Abstract	Menkes' disease, an inherited disorder of copper metabolism, is characterized by the accumulation of excess copper-metallothionein in certain tissues and cell types. Using cultured fibroblasts, we show that this is due to the ability of low concentrations of copper to induce metallothionein mRNA synthesis in Menkes' but not normal cells. We also show that copper, which is unusually toxic to Menkes' cells, induces the synthesis of 84 kd and 68 kd polypeptides tentatively identified as heat shock proteins. Transfection experiments with a cloned metallothionein fusion gene show that this is due to a defect in a diffusible factor involved in either metallothionein gene transcriptional regulation or copper metabolism.
Authors	A Leone, G N Pavlakis, D H Hamer
Journal	Cell (Cell) Vol. 40 Issue 2 Pg. 301-9 (Feb 1985) ISSN: 0092-8674 [Print] United States
PMID	3967294 (Publication Type: Journal Article)

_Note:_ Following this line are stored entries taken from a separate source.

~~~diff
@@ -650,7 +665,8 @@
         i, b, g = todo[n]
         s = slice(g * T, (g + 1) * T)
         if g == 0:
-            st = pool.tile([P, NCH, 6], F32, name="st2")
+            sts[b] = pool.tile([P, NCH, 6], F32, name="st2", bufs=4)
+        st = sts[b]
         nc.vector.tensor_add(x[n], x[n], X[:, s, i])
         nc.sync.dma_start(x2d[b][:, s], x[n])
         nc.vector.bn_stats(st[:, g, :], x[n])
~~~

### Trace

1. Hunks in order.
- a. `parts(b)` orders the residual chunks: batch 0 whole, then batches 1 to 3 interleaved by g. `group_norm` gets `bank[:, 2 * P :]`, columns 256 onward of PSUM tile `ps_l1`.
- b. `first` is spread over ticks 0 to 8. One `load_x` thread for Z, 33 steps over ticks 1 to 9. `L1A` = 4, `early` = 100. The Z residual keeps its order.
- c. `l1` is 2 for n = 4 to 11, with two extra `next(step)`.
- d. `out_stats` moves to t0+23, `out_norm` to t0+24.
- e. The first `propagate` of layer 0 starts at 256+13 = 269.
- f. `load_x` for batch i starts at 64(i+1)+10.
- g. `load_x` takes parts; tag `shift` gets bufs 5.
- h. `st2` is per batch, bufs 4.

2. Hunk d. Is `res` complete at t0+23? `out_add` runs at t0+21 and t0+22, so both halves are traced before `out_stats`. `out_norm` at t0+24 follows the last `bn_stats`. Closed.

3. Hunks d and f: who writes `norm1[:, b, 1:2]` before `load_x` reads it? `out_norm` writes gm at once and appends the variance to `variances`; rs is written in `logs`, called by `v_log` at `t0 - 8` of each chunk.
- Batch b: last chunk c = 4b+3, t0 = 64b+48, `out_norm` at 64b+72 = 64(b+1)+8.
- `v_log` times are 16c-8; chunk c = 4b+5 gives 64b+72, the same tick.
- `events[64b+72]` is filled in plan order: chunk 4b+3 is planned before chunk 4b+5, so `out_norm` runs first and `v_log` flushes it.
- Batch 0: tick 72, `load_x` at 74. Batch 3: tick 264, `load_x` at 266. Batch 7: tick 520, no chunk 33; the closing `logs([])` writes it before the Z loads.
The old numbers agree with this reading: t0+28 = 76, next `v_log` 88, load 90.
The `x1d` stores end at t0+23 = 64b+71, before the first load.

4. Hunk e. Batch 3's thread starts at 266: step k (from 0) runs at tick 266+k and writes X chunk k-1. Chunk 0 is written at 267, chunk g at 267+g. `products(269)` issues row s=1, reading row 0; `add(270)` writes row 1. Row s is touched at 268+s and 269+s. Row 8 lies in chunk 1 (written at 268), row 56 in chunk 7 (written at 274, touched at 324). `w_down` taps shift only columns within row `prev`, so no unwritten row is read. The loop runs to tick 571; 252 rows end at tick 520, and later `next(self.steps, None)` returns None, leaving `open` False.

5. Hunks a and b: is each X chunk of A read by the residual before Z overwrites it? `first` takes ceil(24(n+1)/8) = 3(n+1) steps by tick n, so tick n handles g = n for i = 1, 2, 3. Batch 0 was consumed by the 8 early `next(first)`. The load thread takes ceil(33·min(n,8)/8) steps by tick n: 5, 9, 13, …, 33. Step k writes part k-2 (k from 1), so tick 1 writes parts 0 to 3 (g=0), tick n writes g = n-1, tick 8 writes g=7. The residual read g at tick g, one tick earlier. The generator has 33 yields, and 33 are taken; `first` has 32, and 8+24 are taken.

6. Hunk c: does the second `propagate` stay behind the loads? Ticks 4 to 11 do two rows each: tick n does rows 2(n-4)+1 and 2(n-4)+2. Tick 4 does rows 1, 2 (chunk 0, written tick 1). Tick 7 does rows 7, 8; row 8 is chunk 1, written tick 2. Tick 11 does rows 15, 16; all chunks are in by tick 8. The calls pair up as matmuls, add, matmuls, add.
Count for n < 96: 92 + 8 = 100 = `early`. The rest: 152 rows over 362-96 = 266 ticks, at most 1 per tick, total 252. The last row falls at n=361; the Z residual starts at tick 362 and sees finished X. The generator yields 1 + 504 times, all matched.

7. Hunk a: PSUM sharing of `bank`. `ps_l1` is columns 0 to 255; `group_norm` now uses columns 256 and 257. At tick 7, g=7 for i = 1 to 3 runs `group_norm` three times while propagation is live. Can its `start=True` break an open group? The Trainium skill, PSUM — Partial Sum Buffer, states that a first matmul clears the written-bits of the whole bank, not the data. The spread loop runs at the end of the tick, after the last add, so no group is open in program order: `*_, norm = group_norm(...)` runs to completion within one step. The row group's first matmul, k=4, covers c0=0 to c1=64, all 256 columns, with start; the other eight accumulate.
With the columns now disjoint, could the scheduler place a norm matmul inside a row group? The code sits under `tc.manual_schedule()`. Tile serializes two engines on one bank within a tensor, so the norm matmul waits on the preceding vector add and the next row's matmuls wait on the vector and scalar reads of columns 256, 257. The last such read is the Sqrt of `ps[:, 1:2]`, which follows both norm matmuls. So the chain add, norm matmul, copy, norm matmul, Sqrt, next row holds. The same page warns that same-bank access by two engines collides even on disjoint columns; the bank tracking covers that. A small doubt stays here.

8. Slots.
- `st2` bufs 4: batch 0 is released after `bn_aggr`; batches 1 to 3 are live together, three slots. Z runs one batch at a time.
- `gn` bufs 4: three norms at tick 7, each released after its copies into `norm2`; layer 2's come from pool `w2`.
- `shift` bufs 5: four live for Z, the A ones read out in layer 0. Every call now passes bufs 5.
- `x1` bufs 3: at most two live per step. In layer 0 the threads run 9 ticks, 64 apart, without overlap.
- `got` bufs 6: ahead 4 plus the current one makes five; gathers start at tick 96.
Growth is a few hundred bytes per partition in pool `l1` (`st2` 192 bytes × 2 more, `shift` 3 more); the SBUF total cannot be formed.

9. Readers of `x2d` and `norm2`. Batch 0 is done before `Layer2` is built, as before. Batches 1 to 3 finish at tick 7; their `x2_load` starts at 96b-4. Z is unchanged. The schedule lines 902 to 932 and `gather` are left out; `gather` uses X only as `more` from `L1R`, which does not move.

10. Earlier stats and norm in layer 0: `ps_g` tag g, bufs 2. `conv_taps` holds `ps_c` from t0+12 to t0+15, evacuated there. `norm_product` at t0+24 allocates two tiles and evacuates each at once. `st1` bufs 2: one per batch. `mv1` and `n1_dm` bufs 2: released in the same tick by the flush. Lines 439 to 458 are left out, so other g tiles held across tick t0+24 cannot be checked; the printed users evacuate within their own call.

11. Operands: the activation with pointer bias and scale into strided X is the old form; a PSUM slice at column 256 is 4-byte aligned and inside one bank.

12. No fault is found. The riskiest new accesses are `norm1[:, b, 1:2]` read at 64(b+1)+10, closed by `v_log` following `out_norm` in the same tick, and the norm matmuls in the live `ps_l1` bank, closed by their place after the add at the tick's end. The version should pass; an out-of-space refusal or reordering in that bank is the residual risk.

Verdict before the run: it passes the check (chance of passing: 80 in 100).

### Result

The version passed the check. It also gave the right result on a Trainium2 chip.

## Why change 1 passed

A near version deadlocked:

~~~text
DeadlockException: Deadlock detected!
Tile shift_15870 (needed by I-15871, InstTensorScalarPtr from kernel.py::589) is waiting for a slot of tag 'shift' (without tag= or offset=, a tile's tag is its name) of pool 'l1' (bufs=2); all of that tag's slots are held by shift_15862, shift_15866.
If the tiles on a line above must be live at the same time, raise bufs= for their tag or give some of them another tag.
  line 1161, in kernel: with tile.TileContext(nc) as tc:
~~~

Chemical References	RNA, Messenger Copper Metallothionein
Topics	Brain Diseases, Metabolic (genetics) Copper (metabolism, toxicity) Gene Expression Regulation (drug effects) Humans Menkes Kinky Hair Syndrome (genetics, metabolism) Metallothionein (biosynthesis, genetics) Models, Biological Mutation RNA, Messenger (analysis) Transcription, Genetic (drug effects)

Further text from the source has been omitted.